I drag date to rows and then right click on it, select Group and then group them by Month. So as an output, all the dates collapse to their corresponding months.
Then I drop day to the columns shelf and KWH in the Value Fields Area. Then I simply format the cells to make values consistent by allowing only 2 values after decimal. Then I select all the field values except grand totals and go to conditional formatting and color them with a heatmap of white-red as shown below. Moving forward, to make the visual more appealing, I add sparklines for every month, which shows the trend of electricity consumption for every week day of the given month.

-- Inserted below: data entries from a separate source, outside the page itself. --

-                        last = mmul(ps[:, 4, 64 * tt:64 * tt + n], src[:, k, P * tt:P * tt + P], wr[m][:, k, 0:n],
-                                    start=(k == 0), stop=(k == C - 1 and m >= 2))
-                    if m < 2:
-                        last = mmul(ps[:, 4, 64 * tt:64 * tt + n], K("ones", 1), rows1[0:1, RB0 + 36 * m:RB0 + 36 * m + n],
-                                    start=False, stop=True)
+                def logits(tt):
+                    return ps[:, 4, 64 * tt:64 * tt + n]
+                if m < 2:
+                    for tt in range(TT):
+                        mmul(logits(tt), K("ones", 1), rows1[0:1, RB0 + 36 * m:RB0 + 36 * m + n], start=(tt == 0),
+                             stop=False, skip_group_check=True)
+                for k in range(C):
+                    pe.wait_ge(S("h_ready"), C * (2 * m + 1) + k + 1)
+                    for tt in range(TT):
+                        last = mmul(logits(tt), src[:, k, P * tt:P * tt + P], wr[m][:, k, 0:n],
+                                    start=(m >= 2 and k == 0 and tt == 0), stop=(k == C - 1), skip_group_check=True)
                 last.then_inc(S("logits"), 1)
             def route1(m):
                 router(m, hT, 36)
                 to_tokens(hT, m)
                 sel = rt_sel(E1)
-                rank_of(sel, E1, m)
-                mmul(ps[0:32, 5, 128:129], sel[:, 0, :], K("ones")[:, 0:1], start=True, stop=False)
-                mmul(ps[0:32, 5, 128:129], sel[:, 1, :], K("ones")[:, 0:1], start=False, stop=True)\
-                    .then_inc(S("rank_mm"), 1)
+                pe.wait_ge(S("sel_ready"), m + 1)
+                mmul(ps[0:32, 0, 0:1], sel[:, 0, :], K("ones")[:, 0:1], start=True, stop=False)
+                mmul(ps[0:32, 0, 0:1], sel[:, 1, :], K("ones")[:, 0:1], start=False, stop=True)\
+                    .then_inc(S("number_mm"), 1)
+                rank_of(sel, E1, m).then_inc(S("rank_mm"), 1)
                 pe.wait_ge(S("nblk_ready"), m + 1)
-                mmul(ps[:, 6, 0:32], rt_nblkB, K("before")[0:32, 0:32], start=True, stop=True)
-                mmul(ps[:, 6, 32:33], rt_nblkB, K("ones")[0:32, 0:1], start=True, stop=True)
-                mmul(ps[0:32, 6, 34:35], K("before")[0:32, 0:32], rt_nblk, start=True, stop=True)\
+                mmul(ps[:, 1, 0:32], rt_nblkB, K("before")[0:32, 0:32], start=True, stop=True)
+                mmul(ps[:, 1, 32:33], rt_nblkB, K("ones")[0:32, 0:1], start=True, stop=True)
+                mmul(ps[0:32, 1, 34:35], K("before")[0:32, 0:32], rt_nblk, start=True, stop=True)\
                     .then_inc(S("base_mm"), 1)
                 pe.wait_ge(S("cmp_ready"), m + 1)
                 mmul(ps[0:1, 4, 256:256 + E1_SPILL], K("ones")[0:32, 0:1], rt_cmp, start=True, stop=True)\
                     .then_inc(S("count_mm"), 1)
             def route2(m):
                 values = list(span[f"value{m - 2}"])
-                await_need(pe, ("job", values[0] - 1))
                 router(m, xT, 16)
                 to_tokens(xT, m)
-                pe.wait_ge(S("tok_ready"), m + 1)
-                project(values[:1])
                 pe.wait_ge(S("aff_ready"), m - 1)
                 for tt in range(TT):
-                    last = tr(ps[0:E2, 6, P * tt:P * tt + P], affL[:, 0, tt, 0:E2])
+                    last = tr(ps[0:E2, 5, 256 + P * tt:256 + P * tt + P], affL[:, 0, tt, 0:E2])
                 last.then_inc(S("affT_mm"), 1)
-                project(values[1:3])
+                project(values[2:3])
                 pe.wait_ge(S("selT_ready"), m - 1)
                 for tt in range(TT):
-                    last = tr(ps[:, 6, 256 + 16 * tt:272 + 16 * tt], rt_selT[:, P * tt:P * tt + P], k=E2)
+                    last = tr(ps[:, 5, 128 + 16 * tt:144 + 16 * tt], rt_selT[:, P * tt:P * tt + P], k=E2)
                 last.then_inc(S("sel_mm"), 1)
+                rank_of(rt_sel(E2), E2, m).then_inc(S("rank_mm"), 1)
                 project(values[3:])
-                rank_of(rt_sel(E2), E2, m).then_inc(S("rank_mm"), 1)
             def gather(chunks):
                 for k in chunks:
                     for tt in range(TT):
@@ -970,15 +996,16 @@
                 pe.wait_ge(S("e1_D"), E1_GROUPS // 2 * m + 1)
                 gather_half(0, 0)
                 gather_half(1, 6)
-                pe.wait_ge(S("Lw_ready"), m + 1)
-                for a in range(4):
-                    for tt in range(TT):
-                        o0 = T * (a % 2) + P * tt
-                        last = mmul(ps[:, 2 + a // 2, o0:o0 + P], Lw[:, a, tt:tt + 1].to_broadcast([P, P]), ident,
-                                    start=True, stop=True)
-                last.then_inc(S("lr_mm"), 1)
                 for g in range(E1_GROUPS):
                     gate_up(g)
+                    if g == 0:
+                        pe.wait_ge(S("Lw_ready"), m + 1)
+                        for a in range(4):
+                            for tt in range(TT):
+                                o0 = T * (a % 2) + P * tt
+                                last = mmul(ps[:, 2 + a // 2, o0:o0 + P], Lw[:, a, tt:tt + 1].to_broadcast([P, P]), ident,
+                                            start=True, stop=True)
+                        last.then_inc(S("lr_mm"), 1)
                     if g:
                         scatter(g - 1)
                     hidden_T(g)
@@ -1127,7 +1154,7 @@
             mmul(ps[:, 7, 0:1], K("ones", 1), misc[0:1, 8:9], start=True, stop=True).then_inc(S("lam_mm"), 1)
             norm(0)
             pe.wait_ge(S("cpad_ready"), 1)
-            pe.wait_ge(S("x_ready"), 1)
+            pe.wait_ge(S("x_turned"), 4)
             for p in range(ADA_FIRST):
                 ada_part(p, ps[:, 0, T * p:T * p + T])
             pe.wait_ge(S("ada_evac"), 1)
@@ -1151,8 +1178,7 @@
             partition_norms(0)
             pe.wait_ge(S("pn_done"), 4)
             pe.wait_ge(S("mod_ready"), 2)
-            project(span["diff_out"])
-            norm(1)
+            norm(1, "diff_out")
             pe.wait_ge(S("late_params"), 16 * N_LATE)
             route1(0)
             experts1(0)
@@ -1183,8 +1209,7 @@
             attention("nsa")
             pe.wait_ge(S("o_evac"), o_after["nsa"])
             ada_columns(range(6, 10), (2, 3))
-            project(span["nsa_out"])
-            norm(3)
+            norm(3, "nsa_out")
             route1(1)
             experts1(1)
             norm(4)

So, I go to Insert > Sparklines > Line. Then I select values of all days in first row except grand total and then click OK. So then I simply drag that cell below for filling out all the records in that column and as a result obtain a column with sparklines for every row data. Further, in order to filter the pivot table by time of day, I just do the following.
Click on any cell value inside Table > Pivot Table Analyze > Insert Slicer > Time v2
This simply gives me a dropdown filter which I can use to alter values in the pivot table and analyze electricity consumption at any time for any day of a month. It can be seen based on the sparklines that for most of the months, electricity consumption is more on weekends as compared to weekdays.
Now based on the above data, I proceed to make some general charts.
Click on any value inside pivot table > Press fn + f11 and we have a chart made out of the pivot table in front of us. The above chart is a bit cluttered and difficult to interpret, so I simply convert it in to a stacked bar chart, by right click on chart > Change Chart Type > Stacked Bar Chart. From above chart, one can see that maximum electricity consumption happens in July followed by January and June. Now this chart will be filtered out as we filter the pivot table using time of the day menu available on the pivot table sheet.
As a final step, I drop the Time Field in the Report Filter, in order to generate different reports for every hour. This can be useful if someone needs to look at report for every hour separately. The steps followed are Click on any cell of Pivot Table > PivotTable Analyze > Pivot Table > Options > Show Report Filter Pages.
As soon as I do that, I get 24 individual reports which have made by filtering out the pivot table for every hour value from 12AM to 11PM present in the data.
Similarly the above data and pivot table can be customized in any way by the user to visualize data according to questions and insights that need to be derived from it.